● **Activity**: Return only those lines of the listing that hold the word "filled".

· · · · ·

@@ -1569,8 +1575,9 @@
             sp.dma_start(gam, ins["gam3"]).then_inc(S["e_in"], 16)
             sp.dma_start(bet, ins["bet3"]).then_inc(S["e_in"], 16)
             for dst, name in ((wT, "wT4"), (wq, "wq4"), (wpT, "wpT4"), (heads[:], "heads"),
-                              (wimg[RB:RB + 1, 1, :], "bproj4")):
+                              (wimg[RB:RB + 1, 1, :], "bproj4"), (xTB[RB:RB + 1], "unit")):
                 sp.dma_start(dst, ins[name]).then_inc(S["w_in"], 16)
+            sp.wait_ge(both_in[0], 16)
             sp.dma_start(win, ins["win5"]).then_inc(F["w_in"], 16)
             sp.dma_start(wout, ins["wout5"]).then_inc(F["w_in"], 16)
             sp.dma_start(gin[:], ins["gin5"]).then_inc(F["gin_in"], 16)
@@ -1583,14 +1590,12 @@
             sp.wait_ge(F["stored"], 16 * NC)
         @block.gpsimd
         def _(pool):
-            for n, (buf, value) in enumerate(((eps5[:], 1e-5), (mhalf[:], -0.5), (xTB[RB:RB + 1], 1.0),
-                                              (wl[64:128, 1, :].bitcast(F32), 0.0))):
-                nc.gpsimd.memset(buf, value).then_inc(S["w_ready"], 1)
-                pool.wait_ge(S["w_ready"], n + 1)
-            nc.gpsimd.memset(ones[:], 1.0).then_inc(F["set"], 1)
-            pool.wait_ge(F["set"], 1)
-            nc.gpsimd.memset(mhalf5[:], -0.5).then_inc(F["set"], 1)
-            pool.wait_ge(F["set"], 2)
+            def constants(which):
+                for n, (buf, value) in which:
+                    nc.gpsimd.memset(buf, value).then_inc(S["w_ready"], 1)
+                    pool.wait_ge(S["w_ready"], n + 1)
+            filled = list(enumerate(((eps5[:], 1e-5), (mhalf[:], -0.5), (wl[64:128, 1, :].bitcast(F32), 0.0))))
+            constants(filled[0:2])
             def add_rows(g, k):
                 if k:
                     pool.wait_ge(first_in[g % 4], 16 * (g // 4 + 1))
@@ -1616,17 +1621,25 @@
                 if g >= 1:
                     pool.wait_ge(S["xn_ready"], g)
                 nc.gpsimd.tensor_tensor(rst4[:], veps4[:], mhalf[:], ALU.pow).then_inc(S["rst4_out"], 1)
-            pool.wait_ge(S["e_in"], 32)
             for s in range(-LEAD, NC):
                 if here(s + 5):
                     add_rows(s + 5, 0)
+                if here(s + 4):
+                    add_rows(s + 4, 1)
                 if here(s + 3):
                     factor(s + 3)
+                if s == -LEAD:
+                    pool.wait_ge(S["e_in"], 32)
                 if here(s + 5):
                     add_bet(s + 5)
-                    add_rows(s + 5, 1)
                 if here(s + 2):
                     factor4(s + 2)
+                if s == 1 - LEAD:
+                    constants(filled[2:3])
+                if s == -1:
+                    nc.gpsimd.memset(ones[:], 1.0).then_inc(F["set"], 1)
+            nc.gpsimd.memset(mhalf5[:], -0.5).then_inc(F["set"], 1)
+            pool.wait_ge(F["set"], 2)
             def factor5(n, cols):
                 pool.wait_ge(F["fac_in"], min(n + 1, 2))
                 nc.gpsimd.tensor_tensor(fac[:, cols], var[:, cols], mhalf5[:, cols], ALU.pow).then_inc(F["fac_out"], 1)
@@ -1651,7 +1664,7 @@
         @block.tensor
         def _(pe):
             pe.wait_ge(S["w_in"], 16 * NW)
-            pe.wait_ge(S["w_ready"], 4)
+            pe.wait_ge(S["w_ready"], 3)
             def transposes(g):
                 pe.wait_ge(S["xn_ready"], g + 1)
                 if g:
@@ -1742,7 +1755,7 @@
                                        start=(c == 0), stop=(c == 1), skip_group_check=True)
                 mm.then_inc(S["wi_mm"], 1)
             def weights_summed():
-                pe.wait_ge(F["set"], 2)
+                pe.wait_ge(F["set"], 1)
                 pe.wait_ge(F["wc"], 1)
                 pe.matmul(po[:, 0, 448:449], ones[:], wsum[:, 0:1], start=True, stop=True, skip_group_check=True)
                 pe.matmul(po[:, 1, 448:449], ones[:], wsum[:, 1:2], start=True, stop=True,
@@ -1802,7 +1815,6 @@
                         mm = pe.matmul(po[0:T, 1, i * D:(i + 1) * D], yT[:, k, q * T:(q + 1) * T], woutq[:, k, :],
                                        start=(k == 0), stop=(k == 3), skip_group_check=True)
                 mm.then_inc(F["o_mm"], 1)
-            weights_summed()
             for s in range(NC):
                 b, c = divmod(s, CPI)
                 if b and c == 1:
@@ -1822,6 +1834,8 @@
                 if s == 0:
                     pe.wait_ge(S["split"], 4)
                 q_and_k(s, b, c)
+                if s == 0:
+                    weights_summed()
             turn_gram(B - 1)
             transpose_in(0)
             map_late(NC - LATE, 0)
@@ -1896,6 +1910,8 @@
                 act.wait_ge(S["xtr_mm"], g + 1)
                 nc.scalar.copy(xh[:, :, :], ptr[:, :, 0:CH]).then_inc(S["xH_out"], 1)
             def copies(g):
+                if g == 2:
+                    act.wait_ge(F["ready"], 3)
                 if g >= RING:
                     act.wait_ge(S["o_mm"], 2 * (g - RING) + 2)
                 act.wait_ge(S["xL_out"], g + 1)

· · · · ·

● **Answer box**:
+            filled = list(enumerate(((eps5[:], 1e-5), (mhalf[:], -0.5), (wl[64:128, 1, :].bitcast(F32), 0.0))))
+            constants(filled[0:2])
+                    constants(filled[2:3])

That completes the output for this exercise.